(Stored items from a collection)
::::

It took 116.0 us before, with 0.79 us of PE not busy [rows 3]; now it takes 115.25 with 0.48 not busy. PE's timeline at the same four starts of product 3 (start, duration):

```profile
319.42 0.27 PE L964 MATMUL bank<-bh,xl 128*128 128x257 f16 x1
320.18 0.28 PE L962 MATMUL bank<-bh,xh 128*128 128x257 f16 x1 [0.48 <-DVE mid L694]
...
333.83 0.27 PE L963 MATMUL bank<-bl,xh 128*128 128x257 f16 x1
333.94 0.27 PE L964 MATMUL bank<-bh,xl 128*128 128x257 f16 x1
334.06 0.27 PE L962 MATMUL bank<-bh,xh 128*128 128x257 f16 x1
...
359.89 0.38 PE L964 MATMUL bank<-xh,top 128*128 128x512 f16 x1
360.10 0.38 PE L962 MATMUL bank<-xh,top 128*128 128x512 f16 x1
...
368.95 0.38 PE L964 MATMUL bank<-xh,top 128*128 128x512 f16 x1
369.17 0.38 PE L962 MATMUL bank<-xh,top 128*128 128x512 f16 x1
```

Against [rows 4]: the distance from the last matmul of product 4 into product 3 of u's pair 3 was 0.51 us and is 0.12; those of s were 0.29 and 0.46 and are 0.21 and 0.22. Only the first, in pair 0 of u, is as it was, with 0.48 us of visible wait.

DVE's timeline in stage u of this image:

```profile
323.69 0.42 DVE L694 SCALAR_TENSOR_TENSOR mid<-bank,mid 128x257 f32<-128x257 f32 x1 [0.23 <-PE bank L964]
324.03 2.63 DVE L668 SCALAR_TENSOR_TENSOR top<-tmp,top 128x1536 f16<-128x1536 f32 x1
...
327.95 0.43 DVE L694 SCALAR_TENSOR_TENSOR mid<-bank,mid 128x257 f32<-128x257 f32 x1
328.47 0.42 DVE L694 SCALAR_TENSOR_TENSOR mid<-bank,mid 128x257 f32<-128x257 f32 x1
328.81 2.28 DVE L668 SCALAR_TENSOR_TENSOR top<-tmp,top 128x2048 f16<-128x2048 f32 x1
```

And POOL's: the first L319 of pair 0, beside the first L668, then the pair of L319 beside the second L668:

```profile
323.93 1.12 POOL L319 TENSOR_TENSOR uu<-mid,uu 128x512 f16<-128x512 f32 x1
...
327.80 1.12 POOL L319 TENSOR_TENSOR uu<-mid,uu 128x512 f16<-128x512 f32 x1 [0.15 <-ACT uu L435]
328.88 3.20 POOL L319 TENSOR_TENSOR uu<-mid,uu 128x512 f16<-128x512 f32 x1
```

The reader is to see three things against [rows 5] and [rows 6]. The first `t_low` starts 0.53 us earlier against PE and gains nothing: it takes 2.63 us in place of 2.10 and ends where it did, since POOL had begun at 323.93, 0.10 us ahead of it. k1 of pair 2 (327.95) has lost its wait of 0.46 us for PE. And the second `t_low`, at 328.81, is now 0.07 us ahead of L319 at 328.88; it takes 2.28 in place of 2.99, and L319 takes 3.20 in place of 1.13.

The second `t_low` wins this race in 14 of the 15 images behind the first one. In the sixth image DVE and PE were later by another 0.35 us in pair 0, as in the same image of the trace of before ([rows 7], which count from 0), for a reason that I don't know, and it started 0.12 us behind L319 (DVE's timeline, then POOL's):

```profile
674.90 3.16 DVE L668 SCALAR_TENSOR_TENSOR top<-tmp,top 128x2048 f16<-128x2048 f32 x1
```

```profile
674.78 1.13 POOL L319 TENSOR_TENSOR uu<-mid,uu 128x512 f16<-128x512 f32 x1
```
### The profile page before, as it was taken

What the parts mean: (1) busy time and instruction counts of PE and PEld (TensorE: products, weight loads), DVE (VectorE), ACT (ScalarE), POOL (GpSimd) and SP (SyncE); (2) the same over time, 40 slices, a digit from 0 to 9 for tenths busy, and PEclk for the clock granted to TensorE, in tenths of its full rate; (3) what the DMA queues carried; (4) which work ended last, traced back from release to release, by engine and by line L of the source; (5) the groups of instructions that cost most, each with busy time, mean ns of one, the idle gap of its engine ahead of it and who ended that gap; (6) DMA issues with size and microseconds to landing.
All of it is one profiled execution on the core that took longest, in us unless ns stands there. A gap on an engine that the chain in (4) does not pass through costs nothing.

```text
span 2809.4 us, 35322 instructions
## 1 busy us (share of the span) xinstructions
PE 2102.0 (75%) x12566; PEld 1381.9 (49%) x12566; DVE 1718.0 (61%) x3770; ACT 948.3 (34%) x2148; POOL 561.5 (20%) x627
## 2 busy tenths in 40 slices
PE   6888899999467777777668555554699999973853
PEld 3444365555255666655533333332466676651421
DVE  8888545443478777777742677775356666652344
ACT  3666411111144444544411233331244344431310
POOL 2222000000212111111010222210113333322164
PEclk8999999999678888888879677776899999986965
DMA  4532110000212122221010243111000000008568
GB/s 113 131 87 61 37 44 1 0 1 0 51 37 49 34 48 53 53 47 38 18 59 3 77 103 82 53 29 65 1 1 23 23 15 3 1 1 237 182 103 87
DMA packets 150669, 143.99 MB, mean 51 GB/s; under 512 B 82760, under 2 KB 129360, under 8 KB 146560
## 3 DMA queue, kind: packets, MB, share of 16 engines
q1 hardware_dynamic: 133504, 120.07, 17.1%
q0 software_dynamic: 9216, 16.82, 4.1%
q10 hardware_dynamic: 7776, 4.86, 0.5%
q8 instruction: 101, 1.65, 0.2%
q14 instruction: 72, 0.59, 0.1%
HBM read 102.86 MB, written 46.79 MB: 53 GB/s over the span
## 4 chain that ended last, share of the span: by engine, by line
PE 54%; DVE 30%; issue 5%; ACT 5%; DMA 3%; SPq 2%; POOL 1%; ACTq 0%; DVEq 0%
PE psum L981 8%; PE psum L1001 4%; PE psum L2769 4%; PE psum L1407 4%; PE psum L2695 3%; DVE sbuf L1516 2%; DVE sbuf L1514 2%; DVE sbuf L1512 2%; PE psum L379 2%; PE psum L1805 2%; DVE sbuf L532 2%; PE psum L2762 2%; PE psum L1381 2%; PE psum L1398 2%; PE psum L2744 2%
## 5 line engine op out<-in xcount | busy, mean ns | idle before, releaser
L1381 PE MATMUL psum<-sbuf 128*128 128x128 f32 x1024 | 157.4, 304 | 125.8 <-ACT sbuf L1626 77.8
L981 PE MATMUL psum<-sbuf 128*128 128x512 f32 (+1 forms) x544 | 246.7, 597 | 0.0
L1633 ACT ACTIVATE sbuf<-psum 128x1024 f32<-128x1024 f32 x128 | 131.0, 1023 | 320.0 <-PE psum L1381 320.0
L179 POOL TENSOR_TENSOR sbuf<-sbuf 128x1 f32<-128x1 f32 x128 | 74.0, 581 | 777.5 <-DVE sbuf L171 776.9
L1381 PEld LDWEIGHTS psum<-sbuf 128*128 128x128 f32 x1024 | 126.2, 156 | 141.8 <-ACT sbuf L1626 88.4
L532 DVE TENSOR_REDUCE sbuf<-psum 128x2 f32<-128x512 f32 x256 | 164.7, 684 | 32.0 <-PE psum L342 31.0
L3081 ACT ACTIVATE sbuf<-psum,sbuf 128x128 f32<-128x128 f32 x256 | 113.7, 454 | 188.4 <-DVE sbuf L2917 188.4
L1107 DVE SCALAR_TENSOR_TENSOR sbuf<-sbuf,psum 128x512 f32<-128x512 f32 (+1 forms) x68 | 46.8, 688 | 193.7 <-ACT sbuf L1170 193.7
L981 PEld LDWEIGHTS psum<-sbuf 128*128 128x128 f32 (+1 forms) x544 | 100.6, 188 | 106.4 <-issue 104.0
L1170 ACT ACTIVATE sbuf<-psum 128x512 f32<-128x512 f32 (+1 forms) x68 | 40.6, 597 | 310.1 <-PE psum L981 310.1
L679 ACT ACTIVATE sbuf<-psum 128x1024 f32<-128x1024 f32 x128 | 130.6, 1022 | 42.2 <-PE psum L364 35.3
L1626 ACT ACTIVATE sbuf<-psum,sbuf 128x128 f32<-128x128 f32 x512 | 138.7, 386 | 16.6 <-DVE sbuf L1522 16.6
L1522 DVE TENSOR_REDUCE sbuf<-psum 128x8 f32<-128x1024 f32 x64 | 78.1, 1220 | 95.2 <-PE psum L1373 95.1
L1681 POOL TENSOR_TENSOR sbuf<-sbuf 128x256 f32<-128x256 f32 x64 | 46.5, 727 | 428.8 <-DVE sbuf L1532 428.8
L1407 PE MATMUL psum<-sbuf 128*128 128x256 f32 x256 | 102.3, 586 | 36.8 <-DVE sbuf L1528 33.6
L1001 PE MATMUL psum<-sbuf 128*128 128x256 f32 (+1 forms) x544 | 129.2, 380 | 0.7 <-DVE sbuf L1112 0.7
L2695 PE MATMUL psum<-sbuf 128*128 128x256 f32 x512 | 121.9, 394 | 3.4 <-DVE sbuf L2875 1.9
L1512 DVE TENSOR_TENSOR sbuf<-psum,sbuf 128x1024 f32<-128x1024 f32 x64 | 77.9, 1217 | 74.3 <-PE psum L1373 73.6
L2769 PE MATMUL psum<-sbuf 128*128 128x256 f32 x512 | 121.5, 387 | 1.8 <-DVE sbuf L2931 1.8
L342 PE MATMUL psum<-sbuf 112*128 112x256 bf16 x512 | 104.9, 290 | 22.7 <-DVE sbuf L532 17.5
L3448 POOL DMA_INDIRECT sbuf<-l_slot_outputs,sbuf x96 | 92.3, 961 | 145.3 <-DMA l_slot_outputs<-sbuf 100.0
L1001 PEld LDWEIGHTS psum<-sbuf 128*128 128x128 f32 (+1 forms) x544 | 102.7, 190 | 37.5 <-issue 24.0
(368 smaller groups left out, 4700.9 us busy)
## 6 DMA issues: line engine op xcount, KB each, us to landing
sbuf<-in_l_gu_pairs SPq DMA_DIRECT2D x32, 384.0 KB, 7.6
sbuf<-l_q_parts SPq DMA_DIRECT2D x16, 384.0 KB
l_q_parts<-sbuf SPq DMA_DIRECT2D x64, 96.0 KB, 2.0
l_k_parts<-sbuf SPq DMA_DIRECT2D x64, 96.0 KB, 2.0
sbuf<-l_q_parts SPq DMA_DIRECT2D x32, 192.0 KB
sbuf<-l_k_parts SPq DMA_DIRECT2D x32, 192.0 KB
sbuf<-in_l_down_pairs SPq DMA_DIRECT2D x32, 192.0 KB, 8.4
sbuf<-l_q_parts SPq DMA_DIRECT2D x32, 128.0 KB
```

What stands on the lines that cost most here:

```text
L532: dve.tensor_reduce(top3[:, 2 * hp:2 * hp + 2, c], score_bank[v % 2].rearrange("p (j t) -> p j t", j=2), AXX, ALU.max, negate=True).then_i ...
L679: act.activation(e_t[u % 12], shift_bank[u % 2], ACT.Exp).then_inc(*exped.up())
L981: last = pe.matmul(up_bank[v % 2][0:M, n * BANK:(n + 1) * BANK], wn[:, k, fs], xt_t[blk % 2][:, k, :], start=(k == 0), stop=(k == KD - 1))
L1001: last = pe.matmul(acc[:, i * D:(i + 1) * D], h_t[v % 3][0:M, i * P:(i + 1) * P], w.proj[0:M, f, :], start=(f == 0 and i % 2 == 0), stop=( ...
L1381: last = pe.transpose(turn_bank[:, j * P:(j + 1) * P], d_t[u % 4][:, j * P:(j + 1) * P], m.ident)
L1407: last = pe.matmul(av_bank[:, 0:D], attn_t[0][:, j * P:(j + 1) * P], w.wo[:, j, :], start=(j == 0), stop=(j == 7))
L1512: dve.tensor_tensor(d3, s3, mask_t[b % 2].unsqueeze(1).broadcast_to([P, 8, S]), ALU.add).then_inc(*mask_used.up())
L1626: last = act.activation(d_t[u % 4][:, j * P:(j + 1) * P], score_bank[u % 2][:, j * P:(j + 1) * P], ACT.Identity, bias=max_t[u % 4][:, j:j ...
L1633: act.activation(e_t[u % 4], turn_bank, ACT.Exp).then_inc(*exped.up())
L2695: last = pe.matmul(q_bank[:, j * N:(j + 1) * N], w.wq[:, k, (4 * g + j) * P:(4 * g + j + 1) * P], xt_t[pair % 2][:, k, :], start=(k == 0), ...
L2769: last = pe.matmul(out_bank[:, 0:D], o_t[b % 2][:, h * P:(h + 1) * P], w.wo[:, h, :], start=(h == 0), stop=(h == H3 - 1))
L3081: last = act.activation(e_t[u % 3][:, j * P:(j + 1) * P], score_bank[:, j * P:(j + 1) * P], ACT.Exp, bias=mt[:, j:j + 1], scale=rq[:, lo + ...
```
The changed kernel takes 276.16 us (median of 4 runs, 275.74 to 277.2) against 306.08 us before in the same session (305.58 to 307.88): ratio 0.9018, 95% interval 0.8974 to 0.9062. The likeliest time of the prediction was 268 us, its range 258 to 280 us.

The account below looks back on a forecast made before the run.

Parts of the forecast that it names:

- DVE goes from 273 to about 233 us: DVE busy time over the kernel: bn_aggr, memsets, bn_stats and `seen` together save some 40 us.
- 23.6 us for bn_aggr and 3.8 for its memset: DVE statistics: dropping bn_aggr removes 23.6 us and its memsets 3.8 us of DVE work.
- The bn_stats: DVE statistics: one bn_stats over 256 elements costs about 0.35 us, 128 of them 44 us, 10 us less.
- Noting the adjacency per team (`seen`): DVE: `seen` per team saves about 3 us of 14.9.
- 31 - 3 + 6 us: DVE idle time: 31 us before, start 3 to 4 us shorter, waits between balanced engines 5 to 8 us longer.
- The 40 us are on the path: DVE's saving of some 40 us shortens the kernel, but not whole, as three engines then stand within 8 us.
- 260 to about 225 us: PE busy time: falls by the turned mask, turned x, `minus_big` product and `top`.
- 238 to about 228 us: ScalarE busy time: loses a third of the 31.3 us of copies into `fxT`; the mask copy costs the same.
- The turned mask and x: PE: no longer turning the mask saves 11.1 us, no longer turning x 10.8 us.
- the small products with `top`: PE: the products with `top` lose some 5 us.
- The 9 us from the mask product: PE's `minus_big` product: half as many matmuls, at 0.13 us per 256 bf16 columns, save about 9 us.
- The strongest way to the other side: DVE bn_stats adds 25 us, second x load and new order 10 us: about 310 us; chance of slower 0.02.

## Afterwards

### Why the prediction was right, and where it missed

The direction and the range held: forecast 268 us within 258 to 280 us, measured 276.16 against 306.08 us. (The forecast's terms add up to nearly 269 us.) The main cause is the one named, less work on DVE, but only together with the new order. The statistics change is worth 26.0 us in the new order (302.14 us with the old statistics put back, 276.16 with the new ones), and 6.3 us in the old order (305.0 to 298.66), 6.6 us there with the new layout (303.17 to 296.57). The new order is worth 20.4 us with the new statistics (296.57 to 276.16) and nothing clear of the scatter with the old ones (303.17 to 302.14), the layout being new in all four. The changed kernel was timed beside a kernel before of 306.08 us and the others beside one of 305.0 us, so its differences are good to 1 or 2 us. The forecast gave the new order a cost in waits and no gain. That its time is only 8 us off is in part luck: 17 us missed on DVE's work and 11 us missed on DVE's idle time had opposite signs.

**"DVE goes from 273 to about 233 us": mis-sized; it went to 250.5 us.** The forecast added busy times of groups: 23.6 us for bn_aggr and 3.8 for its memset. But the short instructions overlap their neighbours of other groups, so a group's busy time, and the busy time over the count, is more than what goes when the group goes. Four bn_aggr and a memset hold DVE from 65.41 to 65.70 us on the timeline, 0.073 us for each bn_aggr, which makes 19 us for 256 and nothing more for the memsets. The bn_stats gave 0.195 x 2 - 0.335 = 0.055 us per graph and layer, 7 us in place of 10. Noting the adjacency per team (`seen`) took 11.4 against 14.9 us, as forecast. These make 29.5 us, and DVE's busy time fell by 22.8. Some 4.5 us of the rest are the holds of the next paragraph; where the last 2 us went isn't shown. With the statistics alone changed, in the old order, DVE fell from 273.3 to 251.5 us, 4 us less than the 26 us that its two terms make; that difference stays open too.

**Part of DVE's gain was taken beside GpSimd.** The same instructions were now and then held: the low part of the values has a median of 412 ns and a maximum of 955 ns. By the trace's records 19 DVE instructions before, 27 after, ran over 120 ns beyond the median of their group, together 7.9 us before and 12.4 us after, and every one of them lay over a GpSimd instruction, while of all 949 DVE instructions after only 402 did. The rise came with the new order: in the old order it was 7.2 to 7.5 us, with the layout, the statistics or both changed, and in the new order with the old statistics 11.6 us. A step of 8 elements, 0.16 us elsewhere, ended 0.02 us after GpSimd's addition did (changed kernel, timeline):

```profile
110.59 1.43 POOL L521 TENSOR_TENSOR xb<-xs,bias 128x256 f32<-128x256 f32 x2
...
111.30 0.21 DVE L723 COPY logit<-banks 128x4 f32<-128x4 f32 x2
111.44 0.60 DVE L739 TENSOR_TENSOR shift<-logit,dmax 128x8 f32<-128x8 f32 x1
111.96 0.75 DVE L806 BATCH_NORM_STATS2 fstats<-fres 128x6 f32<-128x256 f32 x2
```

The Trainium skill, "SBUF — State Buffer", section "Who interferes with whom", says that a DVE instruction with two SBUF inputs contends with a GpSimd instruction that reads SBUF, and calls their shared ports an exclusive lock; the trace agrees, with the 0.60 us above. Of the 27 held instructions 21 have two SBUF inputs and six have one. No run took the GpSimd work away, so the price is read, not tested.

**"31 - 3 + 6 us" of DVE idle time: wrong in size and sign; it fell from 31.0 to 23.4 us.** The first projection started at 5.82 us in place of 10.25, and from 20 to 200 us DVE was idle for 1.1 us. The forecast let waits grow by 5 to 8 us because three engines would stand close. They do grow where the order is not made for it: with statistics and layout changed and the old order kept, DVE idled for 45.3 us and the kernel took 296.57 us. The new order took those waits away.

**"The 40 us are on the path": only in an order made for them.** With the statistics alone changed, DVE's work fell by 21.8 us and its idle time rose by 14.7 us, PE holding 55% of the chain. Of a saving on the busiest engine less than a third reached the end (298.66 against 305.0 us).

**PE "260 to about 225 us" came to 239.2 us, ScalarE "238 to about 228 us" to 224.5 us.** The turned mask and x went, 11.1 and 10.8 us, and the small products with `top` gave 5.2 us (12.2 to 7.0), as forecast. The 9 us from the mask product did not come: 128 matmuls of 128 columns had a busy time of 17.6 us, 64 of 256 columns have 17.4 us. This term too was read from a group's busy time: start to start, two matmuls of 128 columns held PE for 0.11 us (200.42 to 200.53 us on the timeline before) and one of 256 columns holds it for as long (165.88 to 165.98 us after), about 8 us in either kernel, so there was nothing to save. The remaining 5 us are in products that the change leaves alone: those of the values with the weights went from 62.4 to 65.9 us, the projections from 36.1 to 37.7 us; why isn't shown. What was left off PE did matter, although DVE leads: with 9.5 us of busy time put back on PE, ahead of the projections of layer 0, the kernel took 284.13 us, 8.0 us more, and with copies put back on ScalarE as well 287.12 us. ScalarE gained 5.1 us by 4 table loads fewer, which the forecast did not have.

::::

Prompt:
Determine how many lines of the entries above carry the string "most", and give that number alone.

Solution:
2